Cette rencontre intervient dans une période sensible pour la sous-région, alors que les relations entre certains États membres de la CEDEAO et les pays de l’AES restent profondément fragilisées depuis leur rupture avec l’organisation communautaire.

Lors de son discours d’investiture, Romuald Wadagni a multiplié les appels à l’apaisement et à la reprise des discussions entre les différentes parties. Le président béninois a estimé que les défis sécuritaires auxquels fait face l’Afrique de l’Ouest imposent une coopération renforcée entre les États voisins, malgré les divergences politiques.

« Dans une sous-région confrontée au péril terroriste, nous sommes condamnés à travailler ensemble », a déclaré le nouveau dirigeant béninois, plaidant pour une approche fondée sur « la stabilité, le dialogue et le respect ».

La présence de délégations de haut niveau des pays de l’AES à la cérémonie d’investiture a donné une portée diplomatique particulière à cet appel. Le Mali était représenté par son ministre des Affaires étrangères Abdoulaye Diop, le Burkina Faso par Karamoko Jean-Marie Traoré, tandis que le Niger avait dépêché son Premier ministre Ali Mahaman Lamine Zeine.

Le président béninois a également assuré de « la disponibilité du Bénin à agir de concert » avec les pays sahéliens dans la lutte contre le terrorisme et pour le renforcement d’une coopération régionale plus étroite.

Les déclarations de Romuald Wadagni traduisent une volonté de repositionnement diplomatique du Bénin après plusieurs mois de fortes tensions avec le Niger. Les relations entre Cotonou et Niamey s’étaient dégradées après le coup d’État de juillet 2023 ayant conduit au renversement du président Mohamed Bazoum.

Les autorités nigériennes avaient alors accusé le Bénin d’abriter des installations militaires étrangères destinées à déstabiliser le Niger, des accusations fermement rejetées par Cotonou.

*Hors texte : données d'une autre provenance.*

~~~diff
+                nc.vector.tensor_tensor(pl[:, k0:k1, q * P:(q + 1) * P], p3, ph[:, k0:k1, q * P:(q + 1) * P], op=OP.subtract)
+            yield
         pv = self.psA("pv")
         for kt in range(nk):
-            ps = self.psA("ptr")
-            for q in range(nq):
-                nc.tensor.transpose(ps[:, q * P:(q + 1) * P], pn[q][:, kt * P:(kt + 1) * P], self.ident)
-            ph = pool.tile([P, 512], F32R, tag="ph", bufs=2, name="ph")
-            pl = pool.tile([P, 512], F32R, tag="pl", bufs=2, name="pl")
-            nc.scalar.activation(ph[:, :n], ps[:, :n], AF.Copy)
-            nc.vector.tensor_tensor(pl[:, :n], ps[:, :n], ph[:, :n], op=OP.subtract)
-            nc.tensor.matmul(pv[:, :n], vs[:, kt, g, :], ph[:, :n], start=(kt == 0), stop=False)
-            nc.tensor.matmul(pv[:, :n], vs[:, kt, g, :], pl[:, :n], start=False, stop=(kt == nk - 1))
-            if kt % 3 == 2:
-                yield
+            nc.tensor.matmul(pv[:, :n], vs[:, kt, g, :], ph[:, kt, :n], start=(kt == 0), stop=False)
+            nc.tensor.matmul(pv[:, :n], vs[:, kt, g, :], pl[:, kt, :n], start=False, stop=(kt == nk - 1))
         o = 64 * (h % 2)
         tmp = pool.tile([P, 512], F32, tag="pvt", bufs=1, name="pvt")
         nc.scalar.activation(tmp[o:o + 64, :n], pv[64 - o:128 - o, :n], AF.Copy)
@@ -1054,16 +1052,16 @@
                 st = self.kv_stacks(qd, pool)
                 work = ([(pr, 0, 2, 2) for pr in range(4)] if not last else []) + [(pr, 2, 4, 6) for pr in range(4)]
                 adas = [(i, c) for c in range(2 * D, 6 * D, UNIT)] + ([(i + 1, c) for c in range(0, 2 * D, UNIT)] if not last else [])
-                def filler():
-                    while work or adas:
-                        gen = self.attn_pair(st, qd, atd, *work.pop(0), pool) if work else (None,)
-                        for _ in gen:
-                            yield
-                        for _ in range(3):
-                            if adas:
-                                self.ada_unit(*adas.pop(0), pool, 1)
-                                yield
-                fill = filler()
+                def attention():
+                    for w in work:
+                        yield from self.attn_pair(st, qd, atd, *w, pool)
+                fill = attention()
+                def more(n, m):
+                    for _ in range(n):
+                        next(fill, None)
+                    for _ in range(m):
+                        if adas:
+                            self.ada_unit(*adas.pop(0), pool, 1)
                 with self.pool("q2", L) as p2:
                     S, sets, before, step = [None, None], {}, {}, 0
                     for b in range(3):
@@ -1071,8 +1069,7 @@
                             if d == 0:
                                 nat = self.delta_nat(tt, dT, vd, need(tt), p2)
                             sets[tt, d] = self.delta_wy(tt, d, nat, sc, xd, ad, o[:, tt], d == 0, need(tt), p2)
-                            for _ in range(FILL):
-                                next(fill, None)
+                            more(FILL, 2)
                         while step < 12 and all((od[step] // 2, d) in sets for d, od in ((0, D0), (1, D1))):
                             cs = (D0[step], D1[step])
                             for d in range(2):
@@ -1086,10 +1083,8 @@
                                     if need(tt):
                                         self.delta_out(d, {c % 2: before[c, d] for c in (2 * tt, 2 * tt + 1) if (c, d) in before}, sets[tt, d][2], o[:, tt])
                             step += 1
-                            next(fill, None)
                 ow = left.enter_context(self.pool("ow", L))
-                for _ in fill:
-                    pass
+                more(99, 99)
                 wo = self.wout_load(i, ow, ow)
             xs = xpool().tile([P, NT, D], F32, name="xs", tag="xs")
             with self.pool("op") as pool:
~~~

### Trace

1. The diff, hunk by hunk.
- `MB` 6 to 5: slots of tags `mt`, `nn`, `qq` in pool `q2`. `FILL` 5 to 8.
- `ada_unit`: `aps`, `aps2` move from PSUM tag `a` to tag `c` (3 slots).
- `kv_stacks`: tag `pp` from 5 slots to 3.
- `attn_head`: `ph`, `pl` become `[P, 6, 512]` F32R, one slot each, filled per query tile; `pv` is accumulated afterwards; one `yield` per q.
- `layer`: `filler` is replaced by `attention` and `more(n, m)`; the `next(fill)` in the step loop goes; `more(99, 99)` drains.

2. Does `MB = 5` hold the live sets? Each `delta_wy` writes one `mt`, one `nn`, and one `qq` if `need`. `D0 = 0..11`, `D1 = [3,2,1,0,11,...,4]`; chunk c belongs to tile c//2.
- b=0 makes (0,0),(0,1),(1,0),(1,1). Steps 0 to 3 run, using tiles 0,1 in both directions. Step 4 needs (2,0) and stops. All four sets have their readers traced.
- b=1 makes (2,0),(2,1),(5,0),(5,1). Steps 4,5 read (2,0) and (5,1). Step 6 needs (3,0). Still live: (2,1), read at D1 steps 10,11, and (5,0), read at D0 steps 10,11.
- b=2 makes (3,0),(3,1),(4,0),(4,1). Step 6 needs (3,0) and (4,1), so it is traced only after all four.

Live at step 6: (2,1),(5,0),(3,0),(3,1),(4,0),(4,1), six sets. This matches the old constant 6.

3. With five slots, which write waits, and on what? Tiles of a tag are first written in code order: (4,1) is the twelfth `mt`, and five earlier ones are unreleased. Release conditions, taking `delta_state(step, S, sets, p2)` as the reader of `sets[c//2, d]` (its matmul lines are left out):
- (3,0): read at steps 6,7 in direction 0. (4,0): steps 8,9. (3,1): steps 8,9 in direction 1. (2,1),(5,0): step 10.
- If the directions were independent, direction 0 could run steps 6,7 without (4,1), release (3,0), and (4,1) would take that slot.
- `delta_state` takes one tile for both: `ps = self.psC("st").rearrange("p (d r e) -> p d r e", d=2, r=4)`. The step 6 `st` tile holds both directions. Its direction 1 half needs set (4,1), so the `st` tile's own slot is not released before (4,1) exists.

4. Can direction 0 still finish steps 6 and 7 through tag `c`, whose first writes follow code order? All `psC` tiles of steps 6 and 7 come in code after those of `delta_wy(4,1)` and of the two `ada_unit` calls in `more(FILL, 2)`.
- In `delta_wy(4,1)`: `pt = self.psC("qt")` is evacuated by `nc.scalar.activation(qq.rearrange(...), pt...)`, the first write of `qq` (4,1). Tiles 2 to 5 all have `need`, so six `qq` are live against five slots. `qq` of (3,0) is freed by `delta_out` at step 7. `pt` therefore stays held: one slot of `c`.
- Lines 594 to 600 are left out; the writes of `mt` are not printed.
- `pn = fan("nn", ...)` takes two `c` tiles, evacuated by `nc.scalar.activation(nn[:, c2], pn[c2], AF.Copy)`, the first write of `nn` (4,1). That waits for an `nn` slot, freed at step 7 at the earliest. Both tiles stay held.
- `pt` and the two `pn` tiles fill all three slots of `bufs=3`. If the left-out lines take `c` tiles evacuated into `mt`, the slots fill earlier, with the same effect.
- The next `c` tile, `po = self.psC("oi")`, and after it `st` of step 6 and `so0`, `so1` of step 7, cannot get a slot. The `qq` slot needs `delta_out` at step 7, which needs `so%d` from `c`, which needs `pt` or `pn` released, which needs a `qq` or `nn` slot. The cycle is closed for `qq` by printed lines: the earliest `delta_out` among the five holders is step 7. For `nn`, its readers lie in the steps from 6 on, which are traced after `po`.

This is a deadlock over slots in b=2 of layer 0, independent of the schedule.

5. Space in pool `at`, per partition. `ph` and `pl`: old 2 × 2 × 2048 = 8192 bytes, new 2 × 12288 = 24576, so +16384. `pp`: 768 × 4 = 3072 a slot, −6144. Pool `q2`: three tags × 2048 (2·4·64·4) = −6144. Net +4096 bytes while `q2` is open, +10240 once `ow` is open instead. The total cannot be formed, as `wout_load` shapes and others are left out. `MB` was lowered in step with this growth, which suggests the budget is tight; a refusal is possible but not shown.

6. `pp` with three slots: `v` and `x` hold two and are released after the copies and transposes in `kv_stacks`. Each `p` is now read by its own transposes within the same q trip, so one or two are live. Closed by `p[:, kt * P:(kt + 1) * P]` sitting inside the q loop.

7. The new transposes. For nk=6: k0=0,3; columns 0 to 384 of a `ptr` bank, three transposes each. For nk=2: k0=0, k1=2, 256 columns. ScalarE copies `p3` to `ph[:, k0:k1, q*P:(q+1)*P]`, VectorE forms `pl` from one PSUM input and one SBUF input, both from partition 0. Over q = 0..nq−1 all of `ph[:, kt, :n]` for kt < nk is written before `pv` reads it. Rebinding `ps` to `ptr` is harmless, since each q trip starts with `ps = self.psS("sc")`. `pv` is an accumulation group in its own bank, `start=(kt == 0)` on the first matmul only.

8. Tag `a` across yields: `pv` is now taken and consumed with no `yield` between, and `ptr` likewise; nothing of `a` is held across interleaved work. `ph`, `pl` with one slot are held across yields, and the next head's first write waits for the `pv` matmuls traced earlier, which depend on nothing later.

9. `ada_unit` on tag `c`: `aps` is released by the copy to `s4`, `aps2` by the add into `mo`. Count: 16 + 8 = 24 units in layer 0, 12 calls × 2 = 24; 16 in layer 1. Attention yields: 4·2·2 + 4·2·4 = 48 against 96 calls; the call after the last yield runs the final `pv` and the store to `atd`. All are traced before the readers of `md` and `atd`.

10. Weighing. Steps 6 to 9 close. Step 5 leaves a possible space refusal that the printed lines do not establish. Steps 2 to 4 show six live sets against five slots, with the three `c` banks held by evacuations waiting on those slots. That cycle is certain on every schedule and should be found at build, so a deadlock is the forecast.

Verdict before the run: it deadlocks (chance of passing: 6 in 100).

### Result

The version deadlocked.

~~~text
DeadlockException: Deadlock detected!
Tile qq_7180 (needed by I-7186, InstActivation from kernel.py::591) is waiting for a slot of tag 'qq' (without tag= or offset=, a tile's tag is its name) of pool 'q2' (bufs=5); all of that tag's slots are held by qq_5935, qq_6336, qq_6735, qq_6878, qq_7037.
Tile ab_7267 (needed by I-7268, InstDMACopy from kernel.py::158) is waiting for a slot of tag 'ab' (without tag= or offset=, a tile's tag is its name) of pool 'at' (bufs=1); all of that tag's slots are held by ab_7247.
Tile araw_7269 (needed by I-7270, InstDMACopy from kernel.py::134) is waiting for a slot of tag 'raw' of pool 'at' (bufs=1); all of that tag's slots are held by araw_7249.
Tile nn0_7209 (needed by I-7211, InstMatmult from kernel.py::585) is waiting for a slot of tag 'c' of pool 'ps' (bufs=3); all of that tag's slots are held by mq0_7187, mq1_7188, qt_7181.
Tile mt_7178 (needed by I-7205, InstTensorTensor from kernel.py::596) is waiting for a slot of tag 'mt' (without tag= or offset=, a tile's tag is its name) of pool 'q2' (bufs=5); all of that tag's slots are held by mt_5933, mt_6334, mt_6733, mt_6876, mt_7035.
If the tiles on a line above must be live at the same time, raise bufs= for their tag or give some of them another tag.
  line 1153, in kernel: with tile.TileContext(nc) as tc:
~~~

La fermeture prolongée de la frontière entre les deux pays avait également provoqué d’importantes perturbations économiques, notamment autour du transit du pétrole nigérien via le port de Cotonou.

Dans ce contexte, la nouvelle posture affichée par le président béninois apparaît comme une tentative de réconciliation diplomatique et de relance du dialogue régional. Tout en réaffirmant l’attachement du Bénin à la CEDEAO, Romuald Wadagni semble vouloir faire de son pays un intermédiaire crédible entre l’organisation ouest-africaine et les régimes militaires de l’AES.

« Ensemble, nous pouvons bâtir une Afrique puissante en faisant nos propres choix d’orientation stratégique », a soutenu le chef de l’État béninois, appelant à une vision commune de la souveraineté et de la sécurité régionales.